_Task to complete_
Collect from the data below each line with "ident".

_Data under study_

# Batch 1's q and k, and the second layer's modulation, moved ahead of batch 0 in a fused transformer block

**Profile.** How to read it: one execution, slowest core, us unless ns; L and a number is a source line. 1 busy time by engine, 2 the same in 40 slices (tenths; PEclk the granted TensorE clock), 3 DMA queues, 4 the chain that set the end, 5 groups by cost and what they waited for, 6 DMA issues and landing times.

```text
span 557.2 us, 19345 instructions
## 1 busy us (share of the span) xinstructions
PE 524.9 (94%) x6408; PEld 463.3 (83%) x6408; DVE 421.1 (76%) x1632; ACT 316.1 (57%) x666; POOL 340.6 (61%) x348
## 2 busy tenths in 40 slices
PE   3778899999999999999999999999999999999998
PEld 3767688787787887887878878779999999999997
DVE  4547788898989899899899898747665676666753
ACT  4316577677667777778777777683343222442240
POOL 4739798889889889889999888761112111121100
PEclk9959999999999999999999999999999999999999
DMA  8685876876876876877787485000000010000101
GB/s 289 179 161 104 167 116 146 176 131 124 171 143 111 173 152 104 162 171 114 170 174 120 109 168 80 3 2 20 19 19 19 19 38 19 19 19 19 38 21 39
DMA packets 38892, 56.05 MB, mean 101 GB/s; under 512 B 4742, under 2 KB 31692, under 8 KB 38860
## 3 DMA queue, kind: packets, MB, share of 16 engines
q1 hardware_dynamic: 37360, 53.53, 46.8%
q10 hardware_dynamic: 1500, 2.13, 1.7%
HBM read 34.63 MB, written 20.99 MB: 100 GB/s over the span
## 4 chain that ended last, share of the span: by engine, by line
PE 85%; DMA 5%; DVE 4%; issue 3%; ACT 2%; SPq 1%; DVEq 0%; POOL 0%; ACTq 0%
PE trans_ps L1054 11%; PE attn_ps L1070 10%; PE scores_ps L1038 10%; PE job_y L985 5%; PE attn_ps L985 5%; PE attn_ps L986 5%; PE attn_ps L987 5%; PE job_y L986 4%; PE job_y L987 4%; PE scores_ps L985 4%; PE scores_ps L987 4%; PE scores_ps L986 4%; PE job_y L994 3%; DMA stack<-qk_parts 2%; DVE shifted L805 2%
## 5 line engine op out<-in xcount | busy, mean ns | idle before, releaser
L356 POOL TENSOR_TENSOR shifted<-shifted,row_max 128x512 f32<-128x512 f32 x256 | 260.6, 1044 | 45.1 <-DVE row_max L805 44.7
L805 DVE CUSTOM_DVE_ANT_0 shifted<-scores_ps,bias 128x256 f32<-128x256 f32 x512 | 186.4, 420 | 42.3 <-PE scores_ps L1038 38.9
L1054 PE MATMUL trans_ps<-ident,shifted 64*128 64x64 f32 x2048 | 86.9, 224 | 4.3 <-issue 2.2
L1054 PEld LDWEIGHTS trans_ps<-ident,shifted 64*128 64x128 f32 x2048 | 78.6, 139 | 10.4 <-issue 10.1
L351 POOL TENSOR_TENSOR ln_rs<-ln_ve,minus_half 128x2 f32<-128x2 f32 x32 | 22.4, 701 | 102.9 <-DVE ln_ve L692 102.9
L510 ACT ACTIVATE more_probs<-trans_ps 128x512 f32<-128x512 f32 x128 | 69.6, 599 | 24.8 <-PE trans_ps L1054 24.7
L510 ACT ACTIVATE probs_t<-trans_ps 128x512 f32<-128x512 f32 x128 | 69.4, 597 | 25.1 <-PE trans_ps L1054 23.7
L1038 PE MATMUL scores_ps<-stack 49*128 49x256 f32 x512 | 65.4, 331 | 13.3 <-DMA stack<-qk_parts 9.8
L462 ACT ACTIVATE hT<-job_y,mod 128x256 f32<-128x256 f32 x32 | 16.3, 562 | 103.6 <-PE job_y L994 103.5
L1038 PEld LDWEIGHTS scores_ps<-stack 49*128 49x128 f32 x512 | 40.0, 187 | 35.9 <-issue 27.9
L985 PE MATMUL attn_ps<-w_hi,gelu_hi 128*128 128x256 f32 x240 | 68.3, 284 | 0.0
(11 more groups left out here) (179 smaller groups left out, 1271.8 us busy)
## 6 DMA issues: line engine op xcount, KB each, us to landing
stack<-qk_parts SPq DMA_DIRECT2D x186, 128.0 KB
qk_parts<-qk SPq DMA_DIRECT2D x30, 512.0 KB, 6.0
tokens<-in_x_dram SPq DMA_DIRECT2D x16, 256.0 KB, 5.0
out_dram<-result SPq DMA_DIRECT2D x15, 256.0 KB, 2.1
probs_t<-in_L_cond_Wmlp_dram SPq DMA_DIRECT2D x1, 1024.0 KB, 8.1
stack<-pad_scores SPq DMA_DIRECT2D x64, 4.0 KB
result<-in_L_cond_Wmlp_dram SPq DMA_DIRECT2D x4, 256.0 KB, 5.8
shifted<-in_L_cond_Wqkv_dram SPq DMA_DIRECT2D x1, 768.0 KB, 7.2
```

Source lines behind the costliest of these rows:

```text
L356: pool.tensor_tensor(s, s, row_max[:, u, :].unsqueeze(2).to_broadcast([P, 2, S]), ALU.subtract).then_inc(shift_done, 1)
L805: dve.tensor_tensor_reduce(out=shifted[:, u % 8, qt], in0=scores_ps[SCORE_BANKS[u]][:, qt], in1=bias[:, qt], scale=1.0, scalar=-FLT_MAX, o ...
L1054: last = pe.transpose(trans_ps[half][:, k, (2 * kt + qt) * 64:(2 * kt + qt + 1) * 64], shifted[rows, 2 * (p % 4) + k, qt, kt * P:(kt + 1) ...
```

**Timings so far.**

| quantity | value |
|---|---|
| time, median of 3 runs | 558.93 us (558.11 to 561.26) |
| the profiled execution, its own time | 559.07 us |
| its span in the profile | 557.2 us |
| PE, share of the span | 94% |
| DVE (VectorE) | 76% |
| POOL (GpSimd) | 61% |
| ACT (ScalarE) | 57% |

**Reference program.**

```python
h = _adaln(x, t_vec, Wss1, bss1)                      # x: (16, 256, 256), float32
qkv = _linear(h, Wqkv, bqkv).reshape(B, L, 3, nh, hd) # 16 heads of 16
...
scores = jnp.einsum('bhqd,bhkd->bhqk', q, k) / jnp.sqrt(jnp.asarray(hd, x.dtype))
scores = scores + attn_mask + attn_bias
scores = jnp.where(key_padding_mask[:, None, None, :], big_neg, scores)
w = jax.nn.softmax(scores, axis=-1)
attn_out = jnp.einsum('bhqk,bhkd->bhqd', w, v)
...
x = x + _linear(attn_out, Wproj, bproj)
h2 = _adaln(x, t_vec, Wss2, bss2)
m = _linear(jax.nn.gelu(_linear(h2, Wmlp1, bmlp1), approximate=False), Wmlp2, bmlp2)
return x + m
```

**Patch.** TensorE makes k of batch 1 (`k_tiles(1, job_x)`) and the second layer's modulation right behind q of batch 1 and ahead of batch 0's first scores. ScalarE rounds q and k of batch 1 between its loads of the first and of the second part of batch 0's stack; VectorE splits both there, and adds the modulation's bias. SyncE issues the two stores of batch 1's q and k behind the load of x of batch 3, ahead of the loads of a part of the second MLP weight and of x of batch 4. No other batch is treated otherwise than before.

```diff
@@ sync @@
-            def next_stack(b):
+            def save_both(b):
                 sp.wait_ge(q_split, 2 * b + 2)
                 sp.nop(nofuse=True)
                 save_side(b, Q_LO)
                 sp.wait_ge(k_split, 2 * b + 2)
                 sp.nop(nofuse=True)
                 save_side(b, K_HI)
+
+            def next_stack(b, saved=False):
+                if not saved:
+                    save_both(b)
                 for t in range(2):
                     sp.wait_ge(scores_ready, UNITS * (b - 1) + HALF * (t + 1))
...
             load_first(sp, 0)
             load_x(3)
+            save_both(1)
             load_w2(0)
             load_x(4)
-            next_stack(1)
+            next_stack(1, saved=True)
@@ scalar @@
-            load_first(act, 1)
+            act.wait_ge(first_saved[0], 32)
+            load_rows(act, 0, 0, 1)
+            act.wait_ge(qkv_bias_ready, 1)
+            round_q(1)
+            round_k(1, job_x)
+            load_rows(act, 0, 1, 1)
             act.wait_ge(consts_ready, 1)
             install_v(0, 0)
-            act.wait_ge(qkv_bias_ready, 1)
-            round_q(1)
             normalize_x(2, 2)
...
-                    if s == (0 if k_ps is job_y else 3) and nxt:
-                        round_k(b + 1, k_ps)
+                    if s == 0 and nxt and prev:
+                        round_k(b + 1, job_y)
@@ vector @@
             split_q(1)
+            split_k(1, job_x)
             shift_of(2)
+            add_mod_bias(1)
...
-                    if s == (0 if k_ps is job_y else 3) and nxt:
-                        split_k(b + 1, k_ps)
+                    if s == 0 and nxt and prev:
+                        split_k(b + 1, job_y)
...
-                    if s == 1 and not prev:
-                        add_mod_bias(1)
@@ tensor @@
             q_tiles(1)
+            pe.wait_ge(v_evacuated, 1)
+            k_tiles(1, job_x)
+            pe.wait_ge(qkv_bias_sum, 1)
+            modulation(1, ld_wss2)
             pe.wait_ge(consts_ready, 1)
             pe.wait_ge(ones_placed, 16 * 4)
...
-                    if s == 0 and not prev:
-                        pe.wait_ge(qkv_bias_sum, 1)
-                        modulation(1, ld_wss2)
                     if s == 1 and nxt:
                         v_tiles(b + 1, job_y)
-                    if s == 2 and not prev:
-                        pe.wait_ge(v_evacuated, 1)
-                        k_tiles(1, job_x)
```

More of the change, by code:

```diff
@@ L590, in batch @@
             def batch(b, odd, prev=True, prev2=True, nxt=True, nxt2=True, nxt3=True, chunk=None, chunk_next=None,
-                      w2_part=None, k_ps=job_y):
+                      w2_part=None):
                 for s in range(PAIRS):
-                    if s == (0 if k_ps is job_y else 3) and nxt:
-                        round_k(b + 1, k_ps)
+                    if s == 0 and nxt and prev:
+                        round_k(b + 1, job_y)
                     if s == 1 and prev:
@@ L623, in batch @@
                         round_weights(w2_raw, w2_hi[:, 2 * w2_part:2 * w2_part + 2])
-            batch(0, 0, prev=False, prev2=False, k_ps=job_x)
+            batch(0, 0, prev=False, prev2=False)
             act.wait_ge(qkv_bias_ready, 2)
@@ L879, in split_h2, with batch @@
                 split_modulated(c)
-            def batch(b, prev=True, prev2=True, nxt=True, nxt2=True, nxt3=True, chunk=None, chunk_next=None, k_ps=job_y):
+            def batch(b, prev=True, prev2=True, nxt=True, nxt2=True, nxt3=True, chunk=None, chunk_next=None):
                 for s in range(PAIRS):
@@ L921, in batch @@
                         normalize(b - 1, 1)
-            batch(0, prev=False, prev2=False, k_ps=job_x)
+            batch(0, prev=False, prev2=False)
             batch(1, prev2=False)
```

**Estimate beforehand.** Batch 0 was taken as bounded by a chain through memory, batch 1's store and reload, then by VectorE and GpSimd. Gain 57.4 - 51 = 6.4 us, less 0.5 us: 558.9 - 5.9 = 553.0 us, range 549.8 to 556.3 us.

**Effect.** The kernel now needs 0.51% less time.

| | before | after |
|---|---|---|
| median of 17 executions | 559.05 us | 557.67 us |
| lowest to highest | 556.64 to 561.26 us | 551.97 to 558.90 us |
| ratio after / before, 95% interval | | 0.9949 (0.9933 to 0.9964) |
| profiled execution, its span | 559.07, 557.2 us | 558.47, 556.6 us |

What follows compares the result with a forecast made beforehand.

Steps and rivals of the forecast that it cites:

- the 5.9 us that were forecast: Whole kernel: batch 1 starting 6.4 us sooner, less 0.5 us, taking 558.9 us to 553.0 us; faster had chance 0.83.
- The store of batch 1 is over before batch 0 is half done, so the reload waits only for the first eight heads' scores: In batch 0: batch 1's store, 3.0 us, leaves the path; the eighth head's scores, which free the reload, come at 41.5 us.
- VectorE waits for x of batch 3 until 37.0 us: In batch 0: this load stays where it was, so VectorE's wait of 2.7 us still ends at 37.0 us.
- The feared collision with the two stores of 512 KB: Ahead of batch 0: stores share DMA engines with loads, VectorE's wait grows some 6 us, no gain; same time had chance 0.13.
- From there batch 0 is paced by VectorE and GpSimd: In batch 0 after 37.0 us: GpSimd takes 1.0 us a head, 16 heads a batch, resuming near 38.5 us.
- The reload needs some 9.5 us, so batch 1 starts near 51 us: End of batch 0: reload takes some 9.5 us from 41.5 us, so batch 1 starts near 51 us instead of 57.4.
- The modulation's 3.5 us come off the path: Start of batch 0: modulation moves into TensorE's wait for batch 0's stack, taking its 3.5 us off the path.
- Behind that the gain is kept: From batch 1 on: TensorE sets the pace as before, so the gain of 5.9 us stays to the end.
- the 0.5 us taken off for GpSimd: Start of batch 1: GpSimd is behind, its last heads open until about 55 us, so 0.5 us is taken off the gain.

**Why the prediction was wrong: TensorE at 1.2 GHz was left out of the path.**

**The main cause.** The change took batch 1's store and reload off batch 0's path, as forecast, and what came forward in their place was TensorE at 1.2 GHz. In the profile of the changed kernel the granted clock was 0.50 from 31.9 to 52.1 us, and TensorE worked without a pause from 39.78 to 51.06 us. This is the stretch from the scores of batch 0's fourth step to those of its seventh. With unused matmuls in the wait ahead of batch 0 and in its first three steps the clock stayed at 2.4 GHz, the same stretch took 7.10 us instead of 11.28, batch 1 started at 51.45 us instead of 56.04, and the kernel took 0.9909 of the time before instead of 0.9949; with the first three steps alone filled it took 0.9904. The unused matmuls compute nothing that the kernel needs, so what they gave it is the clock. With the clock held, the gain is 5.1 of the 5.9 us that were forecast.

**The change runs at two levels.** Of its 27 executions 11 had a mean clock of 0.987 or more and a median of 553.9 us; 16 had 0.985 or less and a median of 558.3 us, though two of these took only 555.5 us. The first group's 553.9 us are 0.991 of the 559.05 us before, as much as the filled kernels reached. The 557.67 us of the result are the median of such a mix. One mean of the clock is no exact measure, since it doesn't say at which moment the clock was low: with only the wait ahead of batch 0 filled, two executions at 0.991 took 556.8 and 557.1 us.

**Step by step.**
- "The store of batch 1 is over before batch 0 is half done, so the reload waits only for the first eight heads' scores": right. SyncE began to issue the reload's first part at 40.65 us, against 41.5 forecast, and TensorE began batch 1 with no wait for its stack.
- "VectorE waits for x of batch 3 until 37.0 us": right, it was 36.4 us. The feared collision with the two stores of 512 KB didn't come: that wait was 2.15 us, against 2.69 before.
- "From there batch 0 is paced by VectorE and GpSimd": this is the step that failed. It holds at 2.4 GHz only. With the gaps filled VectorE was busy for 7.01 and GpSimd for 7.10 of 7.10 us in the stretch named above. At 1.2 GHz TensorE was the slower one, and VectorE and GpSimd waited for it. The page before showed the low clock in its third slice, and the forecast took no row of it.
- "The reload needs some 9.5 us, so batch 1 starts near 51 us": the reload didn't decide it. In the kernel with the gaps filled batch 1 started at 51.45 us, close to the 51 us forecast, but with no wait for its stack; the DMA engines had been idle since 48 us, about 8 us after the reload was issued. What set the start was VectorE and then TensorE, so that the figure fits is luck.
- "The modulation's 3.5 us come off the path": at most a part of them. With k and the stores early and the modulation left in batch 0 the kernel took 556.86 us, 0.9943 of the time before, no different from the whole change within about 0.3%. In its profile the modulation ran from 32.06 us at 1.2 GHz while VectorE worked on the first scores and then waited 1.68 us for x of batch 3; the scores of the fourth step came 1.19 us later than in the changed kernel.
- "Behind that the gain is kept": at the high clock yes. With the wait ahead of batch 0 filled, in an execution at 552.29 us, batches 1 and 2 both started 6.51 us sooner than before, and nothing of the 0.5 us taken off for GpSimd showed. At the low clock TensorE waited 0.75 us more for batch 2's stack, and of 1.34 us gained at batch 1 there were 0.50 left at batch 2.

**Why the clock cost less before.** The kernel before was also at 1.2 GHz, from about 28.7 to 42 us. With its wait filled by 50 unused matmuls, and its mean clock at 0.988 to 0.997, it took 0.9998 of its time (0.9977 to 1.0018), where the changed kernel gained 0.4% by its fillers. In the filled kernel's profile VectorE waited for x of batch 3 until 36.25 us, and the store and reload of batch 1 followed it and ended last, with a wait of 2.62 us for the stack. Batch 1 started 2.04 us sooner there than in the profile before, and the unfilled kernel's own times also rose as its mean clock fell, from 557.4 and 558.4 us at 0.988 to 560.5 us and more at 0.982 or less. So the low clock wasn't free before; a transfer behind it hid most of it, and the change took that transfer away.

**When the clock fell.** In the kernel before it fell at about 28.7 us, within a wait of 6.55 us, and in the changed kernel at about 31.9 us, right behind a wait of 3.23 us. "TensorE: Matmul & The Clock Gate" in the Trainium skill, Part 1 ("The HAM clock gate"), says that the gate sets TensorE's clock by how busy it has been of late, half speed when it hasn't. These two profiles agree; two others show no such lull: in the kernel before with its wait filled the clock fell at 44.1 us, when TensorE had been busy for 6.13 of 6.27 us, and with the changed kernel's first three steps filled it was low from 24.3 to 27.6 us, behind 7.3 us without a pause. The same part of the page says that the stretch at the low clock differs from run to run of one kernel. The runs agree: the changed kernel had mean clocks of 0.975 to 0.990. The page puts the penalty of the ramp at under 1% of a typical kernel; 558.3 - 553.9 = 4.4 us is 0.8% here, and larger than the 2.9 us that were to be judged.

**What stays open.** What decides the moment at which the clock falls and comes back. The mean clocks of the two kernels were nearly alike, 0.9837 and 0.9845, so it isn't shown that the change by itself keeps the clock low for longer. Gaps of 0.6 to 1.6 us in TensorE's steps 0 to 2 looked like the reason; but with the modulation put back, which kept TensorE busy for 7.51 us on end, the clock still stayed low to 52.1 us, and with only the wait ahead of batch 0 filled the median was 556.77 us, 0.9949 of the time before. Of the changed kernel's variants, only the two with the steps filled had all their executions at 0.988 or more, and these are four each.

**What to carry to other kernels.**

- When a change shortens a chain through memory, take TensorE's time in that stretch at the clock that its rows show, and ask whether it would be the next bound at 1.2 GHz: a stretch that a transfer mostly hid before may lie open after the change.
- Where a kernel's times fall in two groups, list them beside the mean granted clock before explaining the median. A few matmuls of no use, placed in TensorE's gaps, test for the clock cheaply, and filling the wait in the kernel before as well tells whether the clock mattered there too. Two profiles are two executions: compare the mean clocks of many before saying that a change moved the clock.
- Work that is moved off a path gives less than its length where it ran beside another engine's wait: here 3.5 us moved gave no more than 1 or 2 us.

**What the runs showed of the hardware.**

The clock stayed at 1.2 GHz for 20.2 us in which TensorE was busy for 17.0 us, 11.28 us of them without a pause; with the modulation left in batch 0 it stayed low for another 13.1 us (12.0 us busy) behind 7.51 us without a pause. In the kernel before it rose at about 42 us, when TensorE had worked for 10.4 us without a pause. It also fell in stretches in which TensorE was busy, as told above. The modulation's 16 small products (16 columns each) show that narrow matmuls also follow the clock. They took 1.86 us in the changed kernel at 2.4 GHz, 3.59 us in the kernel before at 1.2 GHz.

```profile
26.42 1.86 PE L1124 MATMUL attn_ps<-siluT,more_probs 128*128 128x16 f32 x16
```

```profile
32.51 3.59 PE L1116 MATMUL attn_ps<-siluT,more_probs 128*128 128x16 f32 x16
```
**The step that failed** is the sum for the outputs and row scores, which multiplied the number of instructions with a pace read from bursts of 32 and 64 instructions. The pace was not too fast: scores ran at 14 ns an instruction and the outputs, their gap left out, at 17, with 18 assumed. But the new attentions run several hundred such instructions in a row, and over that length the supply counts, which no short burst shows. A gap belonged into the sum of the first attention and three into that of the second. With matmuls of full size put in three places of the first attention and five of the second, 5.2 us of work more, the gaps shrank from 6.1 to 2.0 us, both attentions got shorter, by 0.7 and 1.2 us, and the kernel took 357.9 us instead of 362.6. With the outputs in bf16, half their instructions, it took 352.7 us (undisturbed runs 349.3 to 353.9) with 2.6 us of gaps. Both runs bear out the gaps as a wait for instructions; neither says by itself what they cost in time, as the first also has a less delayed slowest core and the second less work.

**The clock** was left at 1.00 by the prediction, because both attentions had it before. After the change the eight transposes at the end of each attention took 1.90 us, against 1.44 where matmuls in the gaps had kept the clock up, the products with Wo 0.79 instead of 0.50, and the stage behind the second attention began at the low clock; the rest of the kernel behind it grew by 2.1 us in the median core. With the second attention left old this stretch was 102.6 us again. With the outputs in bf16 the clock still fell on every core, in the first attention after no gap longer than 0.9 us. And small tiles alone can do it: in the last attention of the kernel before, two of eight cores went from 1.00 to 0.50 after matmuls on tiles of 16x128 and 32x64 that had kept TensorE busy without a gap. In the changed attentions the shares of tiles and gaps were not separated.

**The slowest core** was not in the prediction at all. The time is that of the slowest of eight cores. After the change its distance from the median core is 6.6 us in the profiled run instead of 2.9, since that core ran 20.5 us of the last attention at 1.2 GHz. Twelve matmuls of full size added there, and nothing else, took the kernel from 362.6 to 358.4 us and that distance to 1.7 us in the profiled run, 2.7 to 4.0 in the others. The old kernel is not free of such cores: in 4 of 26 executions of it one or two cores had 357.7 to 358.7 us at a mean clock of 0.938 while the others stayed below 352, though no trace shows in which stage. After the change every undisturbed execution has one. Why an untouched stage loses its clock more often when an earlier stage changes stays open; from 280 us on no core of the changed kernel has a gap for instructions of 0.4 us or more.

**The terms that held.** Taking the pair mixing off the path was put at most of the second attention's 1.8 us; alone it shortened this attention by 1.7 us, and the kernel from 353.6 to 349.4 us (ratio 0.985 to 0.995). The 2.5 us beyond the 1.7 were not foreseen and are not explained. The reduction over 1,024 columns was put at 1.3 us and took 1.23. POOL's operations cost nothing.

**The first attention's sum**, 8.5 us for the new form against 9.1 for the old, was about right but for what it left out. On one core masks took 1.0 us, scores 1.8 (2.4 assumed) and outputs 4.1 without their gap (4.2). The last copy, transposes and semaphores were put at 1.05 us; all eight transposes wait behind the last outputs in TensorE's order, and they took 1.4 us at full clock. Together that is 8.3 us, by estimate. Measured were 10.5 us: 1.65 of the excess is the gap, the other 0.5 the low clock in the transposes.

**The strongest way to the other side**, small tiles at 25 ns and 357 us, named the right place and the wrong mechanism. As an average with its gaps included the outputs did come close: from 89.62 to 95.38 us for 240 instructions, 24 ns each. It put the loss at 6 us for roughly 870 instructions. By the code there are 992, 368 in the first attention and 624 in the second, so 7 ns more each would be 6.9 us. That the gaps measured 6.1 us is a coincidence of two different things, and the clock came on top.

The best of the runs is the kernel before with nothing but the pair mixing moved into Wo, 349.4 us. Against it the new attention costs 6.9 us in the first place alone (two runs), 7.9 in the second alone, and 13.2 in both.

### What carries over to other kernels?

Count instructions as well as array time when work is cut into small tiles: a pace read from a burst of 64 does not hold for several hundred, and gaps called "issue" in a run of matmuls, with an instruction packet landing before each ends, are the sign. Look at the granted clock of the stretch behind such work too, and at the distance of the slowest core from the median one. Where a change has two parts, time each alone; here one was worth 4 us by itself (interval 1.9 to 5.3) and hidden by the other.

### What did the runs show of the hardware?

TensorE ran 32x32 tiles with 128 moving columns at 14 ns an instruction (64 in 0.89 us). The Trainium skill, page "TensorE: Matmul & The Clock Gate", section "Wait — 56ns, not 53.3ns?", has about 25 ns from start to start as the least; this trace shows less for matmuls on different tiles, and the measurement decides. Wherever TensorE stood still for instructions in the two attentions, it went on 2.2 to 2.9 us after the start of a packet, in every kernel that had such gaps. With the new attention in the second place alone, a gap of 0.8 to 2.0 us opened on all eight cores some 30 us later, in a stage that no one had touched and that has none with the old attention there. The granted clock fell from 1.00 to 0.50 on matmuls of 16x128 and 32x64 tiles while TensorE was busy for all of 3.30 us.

_Response_
L1054 PE MATMUL trans_ps<-ident,shifted 64*128 64x64 f32 x2048 | 86.9, 224 | 4.3 <-issue 2.2
L1054 PEld LDWEIGHTS trans_ps<-ident,shifted 64*128 64x128 f32 x2048 | 78.6, 139 | 10.4 <-issue 10.1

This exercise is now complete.